5′ Nucleotide Sequences Influence Serum-Modulated Expression of a Human Dihydrofolate Reductase Minigene

Abstract

Human dihydrofolate reductase (DHFR) gene sequences were isolated from DHFR gene-amplified breast cancer cell line MCF-7. These genomic sequences plus human DHFR cDNA sequences were used to construct a DHFR minigene. Calcium phosphate-mediated transfer of minigene DNA into DHFR gene-deleted Chinese hamster ovary cells converted these cells to a DHFR⁺ phenotype at a frequency of 0.12%. Minigene-transfected cells contained 20 to 30 minigene copies per cell and had DHFR enzyme levels similar to those of wild-type MCF-7 human cells (1.4 pmol/mg of protein).
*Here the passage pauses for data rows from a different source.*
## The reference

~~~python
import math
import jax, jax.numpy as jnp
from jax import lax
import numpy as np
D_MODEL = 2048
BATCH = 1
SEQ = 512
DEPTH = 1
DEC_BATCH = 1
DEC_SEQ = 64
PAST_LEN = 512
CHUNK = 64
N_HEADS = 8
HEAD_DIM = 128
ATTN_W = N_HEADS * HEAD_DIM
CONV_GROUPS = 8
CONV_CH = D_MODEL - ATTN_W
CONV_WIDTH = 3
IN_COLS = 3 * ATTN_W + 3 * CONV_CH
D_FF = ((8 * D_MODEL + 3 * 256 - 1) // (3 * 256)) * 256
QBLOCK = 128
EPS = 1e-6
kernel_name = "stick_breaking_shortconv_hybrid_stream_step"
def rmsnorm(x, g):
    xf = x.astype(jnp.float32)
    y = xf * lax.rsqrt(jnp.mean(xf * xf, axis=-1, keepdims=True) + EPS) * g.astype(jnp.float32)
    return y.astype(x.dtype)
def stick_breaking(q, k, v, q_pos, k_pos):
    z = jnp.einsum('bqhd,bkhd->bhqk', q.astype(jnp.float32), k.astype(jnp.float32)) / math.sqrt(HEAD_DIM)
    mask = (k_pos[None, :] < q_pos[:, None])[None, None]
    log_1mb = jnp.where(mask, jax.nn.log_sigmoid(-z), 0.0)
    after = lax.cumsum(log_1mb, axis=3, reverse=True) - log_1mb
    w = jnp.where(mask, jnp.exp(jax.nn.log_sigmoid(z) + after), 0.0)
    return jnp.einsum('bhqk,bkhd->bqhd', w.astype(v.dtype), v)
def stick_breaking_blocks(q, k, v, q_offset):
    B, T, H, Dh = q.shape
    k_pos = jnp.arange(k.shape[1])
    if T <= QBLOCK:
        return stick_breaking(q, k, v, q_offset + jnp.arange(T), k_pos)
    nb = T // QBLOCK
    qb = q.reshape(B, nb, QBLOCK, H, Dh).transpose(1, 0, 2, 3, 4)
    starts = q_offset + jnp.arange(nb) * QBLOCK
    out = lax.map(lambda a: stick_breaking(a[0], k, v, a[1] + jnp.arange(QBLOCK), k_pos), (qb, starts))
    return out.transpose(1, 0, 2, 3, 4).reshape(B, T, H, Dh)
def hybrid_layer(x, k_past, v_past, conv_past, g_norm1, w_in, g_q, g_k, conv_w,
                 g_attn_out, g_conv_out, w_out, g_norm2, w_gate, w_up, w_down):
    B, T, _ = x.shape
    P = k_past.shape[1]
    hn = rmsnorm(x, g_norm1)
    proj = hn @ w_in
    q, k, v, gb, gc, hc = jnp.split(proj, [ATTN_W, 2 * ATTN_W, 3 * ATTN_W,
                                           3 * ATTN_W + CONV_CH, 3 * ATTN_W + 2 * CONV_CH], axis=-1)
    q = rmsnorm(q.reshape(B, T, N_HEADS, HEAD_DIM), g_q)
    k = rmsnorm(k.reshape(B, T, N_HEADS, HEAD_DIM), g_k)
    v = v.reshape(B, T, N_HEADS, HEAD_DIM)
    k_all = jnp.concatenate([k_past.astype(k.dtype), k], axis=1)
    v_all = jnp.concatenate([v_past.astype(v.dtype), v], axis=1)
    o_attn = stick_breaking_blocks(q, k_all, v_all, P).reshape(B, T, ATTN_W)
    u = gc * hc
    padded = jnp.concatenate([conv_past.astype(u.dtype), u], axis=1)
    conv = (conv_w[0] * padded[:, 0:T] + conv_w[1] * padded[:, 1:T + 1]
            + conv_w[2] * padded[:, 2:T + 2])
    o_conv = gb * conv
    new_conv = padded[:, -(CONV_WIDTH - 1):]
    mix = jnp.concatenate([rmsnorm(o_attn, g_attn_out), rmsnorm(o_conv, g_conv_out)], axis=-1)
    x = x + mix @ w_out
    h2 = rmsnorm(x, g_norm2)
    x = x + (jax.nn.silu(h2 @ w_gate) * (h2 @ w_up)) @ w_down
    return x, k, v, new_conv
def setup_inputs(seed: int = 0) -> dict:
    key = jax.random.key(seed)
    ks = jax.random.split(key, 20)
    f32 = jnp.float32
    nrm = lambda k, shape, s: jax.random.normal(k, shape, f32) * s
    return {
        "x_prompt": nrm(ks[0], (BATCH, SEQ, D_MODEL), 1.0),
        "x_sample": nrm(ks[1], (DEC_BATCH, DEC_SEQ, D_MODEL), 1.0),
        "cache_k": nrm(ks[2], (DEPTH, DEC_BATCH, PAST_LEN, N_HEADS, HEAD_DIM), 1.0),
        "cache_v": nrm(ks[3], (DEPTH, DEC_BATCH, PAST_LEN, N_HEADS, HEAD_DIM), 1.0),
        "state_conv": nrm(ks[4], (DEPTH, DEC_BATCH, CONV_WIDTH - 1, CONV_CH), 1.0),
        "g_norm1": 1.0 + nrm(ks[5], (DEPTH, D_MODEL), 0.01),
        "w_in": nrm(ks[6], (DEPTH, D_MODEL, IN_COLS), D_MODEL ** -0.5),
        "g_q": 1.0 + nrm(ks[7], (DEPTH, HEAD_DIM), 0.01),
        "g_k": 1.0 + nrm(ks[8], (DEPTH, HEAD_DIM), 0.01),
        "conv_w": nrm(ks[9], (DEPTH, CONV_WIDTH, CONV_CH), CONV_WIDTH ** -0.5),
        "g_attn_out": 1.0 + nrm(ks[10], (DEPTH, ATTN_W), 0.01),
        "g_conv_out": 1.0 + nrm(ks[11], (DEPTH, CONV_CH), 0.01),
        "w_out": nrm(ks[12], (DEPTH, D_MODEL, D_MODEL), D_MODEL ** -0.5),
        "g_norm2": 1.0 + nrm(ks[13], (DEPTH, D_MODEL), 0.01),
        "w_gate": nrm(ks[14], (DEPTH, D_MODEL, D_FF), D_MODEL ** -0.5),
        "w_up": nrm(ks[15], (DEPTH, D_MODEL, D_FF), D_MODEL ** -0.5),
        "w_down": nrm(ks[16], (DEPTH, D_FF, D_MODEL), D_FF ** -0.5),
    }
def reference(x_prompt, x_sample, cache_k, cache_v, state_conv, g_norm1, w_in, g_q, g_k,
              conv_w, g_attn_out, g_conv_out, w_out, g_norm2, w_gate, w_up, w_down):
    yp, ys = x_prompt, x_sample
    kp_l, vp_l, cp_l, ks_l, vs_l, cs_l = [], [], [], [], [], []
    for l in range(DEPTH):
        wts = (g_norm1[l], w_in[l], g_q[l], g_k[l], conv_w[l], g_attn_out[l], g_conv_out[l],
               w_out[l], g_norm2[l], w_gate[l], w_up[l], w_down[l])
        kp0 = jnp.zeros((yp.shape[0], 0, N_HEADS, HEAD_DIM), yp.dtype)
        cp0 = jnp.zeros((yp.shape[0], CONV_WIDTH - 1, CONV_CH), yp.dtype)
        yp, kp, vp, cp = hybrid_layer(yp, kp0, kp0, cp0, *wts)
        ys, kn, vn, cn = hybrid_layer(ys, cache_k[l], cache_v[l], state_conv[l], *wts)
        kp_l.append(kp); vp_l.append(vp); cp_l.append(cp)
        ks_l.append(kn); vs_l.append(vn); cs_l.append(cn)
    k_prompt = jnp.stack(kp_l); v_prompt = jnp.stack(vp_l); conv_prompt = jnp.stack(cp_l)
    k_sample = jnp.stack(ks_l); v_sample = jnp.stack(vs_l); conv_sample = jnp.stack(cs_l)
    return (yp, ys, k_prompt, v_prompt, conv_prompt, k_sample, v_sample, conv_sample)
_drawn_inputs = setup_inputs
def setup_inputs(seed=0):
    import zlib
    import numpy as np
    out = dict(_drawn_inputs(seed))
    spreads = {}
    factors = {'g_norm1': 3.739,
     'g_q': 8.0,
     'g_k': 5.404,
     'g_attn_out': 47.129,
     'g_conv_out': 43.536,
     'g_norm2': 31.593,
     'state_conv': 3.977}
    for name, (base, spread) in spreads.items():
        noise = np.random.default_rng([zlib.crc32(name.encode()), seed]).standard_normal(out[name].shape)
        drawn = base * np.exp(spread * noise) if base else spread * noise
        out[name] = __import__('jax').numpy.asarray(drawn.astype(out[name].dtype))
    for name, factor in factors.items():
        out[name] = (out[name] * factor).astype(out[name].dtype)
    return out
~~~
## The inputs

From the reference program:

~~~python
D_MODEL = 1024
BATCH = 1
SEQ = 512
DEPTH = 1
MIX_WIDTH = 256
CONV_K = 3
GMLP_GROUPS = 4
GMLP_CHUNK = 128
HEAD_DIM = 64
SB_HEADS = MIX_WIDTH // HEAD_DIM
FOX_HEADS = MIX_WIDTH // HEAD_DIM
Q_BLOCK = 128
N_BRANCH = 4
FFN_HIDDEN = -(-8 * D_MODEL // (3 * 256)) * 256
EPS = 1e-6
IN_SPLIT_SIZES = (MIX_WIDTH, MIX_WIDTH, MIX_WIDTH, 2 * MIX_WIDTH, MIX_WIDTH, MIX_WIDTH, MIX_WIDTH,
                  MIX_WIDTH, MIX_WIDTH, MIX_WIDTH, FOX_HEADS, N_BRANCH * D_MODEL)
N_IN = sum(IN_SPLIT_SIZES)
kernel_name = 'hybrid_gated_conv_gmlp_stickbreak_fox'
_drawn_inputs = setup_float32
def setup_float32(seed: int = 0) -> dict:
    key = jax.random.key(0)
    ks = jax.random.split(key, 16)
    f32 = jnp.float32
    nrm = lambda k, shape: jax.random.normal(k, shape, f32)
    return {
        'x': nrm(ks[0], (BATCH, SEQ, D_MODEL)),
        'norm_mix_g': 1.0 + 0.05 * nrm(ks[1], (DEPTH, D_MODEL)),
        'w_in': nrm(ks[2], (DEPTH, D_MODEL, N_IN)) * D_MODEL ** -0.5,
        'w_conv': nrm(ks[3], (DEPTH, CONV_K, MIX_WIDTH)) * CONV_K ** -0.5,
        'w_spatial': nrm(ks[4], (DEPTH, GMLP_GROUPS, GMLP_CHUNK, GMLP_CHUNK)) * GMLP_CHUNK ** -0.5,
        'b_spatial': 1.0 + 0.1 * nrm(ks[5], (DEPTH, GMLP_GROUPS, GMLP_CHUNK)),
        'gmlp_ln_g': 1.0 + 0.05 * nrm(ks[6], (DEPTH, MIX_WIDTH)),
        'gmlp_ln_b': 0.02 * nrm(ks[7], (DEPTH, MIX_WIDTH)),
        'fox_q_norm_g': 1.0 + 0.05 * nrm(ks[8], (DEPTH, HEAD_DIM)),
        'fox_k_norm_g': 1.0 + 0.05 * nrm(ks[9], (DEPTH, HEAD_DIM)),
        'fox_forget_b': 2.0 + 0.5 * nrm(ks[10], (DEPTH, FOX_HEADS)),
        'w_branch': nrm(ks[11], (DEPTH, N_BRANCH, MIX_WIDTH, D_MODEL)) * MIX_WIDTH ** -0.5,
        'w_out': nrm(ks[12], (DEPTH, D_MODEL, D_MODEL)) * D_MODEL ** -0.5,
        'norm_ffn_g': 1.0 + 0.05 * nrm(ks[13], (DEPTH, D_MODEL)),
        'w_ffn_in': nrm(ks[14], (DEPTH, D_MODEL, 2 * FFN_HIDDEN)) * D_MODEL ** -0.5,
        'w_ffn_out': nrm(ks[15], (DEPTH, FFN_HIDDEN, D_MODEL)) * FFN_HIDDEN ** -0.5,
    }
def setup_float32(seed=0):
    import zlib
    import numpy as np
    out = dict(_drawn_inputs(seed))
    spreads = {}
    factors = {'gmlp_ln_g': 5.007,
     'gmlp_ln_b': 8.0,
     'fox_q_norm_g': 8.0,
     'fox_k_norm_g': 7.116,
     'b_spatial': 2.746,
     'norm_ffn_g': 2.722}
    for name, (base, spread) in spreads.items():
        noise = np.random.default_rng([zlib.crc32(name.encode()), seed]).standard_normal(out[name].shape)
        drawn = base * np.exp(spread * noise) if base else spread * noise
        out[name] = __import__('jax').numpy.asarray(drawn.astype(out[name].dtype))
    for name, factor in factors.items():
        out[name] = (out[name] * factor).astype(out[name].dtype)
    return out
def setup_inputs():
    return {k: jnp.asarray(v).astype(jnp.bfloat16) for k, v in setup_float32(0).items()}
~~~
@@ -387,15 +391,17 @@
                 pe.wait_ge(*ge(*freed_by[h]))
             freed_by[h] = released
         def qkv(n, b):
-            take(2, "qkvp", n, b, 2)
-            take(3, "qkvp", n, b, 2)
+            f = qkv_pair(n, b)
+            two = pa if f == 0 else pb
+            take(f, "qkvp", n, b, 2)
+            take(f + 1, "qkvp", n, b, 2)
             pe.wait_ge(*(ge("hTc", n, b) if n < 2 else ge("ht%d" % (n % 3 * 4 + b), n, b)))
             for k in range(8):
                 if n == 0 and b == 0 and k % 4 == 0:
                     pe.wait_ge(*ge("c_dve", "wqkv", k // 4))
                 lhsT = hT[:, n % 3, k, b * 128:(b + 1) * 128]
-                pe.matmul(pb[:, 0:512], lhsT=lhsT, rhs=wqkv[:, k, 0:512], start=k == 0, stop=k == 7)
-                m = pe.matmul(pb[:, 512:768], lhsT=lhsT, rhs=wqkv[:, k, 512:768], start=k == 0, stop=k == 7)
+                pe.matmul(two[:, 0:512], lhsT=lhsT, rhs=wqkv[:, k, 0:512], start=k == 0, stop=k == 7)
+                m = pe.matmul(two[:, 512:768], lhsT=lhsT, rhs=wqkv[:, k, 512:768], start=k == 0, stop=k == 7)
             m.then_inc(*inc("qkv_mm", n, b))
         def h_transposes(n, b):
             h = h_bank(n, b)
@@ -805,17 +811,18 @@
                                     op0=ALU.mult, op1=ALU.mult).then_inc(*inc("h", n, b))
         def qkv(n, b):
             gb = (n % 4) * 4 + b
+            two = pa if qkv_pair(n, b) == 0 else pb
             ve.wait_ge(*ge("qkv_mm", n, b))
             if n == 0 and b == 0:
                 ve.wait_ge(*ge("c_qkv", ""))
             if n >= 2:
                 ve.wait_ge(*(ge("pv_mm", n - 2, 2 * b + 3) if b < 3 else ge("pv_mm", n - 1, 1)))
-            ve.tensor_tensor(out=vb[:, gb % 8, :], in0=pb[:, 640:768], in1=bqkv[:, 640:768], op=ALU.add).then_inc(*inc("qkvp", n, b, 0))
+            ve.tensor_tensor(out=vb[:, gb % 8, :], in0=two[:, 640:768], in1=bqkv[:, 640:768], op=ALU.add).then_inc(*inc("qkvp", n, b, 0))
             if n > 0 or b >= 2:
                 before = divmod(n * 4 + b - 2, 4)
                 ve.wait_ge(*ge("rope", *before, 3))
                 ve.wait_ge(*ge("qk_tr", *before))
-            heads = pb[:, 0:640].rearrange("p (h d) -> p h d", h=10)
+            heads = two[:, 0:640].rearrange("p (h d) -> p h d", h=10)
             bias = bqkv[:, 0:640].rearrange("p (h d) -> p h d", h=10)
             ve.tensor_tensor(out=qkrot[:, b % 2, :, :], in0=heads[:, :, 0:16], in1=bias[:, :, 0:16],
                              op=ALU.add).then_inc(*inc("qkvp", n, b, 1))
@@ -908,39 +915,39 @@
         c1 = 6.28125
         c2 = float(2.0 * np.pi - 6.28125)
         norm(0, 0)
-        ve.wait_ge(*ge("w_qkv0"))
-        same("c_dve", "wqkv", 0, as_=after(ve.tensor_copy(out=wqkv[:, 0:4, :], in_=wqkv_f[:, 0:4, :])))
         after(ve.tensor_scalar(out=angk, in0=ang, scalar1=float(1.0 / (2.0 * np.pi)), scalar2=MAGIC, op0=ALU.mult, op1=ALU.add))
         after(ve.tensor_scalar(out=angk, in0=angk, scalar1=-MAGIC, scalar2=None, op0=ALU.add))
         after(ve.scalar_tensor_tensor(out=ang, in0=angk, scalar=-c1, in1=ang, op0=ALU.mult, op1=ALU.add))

In contrast to gene-amplified MCF-7 cells, which contained multiple DHFR mRNA species (1.1, 1.6, 3.8, and 5.3 kilobases), only a single 3.8-kilobase DHFR mRNA was found in minigene-transfected cells. Previous studies on normal cells demonstrated modulation of DHFR levels by a variety of conditions which altered cell growth. When cell growth was induced in minigene-transfected cells by release from serum deprivation and DHFR levels were assayed at the time of maximum DNA synthesis, these levels were increased 2.4 to 3.7-fold. In contrast, the DHFR levels in cells transfected with a construct made from DHFR cDNA and viral promoter, intron, and termination sequences were unchanged. Minigene deletions were made and analyzed to determine the DHFR gene sequences responsible for regulation. Deletion of sequences upstream from 322 base pairs 5′ to the start of transcription or 90 base pairs downstream from the termination of translation (which removed most of the 3′ nontranslated region of the gene) did not alter the responsiveness of minigene-transfected cells to serum deprivation. However, when sequences between 322 and 113 base pairs 5′ to the start of transcription were deleted, serum-dependent expression in minigene-transfected cells was affected.